[Stored dataset items]
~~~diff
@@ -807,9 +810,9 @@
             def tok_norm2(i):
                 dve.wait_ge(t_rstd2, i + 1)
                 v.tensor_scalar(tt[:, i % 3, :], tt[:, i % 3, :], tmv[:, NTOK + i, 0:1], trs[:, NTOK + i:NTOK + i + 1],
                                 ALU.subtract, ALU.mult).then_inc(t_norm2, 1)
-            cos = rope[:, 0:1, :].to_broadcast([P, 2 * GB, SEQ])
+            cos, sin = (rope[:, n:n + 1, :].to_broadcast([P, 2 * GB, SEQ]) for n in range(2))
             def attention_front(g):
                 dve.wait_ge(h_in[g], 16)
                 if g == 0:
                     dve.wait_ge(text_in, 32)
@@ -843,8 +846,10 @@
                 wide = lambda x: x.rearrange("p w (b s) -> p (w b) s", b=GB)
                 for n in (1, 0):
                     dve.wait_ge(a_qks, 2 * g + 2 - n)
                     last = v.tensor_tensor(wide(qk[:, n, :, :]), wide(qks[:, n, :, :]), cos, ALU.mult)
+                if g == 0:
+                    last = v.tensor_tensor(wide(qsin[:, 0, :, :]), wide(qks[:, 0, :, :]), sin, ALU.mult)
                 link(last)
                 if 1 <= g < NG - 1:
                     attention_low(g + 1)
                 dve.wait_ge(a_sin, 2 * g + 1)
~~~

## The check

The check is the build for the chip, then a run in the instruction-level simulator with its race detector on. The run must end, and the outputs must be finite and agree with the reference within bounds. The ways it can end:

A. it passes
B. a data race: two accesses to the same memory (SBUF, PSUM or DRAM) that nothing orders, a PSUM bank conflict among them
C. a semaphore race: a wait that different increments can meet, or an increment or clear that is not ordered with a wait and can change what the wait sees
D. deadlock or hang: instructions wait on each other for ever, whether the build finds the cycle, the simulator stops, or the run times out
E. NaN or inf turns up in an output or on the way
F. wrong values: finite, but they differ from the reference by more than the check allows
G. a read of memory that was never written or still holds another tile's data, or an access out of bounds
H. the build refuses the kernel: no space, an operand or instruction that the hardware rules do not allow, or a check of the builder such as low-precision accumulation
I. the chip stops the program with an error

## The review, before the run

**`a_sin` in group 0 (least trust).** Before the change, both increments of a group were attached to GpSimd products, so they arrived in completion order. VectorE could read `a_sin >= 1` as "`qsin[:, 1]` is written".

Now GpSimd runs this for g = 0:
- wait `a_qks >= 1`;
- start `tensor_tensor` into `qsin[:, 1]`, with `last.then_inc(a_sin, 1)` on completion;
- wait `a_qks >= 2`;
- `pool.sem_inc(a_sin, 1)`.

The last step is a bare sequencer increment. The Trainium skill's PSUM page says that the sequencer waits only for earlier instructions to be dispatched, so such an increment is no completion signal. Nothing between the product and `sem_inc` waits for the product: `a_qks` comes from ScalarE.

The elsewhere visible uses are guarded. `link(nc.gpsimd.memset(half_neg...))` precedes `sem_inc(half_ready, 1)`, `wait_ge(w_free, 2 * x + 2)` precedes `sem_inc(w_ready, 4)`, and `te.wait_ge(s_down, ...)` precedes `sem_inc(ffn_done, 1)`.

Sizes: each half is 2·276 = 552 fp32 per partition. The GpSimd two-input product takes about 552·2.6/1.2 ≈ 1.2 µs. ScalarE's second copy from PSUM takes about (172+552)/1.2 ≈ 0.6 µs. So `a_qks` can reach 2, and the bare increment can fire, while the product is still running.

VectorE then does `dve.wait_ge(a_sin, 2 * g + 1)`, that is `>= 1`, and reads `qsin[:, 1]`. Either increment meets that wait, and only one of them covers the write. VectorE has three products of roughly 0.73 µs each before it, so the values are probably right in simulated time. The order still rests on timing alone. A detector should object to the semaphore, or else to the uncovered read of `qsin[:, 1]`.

--- EXERCISE OBJECTIVE ---
A verbatim restatement of all the entries above is required.

--- ANSWER TO THE PROBLEM ---
~~~diff
@@ -807,9 +810,9 @@
             def tok_norm2(i):
                 dve.wait_ge(t_rstd2, i + 1)
                 v.tensor_scalar(tt[:, i % 3, :], tt[:, i % 3, :], tmv[:, NTOK + i, 0:1], trs[:, NTOK + i:NTOK + i + 1],
                                 ALU.subtract, ALU.mult).then_inc(t_norm2, 1)
-            cos = rope[:, 0:1, :].to_broadcast([P, 2 * GB, SEQ])
+            cos, sin = (rope[:, n:n + 1, :].to_broadcast([P, 2 * GB, SEQ]) for n in range(2))
             def attention_front(g):
                 dve.wait_ge(h_in[g], 16)
                 if g == 0:
                     dve.wait_ge(text_in, 32)
@@ -843,8 +846,10 @@
                 wide = lambda x: x.rearrange("p w (b s) -> p (w b) s", b=GB)
                 for n in (1, 0):
                     dve.wait_ge(a_qks, 2 * g + 2 - n)
                     last = v.tensor_tensor(wide(qk[:, n, :, :]), wide(qks[:, n, :, :]), cos, ALU.mult)
+                if g == 0:
+                    last = v.tensor_tensor(wide(qsin[:, 0, :, :]), wide(qks[:, 0, :, :]), sin, ALU.mult)
                 link(last)
                 if 1 <= g < NG - 1:
                     attention_low(g + 1)
                 dve.wait_ge(a_sin, 2 * g + 1)
~~~

## The check

The check is the build for the chip, then a run in the instruction-level simulator with its race detector on. The run must end, and the outputs must be finite and agree with the reference within bounds. The ways it can end:

A. it passes
B. a data race: two accesses to the same memory (SBUF, PSUM or DRAM) that nothing orders, a PSUM bank conflict among them
C. a semaphore race: a wait that different increments can meet, or an increment or clear that is not ordered with a wait and can change what the wait sees
D. deadlock or hang: instructions wait on each other for ever, whether the build finds the cycle, the simulator stops, or the run times out
E. NaN or inf turns up in an output or on the way
F. wrong values: finite, but they differ from the reference by more than the check allows
G. a read of memory that was never written or still holds another tile's data, or an access out of bounds
H. the build refuses the kernel: no space, an operand or instruction that the hardware rules do not allow, or a check of the builder such as low-precision accumulation
I. the chip stops the program with an error

## The review, before the run

**`a_sin` in group 0 (least trust).** Before the change, both increments of a group were attached to GpSimd products, so they arrived in completion order. VectorE could read `a_sin >= 1` as "`qsin[:, 1]` is written".

Now GpSimd runs this for g = 0:
- wait `a_qks >= 1`;
- start `tensor_tensor` into `qsin[:, 1]`, with `last.then_inc(a_sin, 1)` on completion;
- wait `a_qks >= 2`;
- `pool.sem_inc(a_sin, 1)`.

The last step is a bare sequencer increment. The Trainium skill's PSUM page says that the sequencer waits only for earlier instructions to be dispatched, so such an increment is no completion signal. Nothing between the product and `sem_inc` waits for the product: `a_qks` comes from ScalarE.

The elsewhere visible uses are guarded. `link(nc.gpsimd.memset(half_neg...))` precedes `sem_inc(half_ready, 1)`, `wait_ge(w_free, 2 * x + 2)` precedes `sem_inc(w_ready, 4)`, and `te.wait_ge(s_down, ...)` precedes `sem_inc(ffn_done, 1)`.

Sizes: each half is 2·276 = 552 fp32 per partition. The GpSimd two-input product takes about 552·2.6/1.2 ≈ 1.2 µs. ScalarE's second copy from PSUM takes about (172+552)/1.2 ≈ 0.6 µs. So `a_qks` can reach 2, and the bare increment can fire, while the product is still running.

VectorE then does `dve.wait_ge(a_sin, 2 * g + 1)`, that is `>= 1`, and reads `qsin[:, 1]`. Either increment meets that wait, and only one of them covers the write. VectorE has three products of roughly 0.73 µs each before it, so the values are probably right in simulated time. The order still rests on timing alone. A detector should object to the semaphore, or else to the uncovered read of `qsin[:, 1]`.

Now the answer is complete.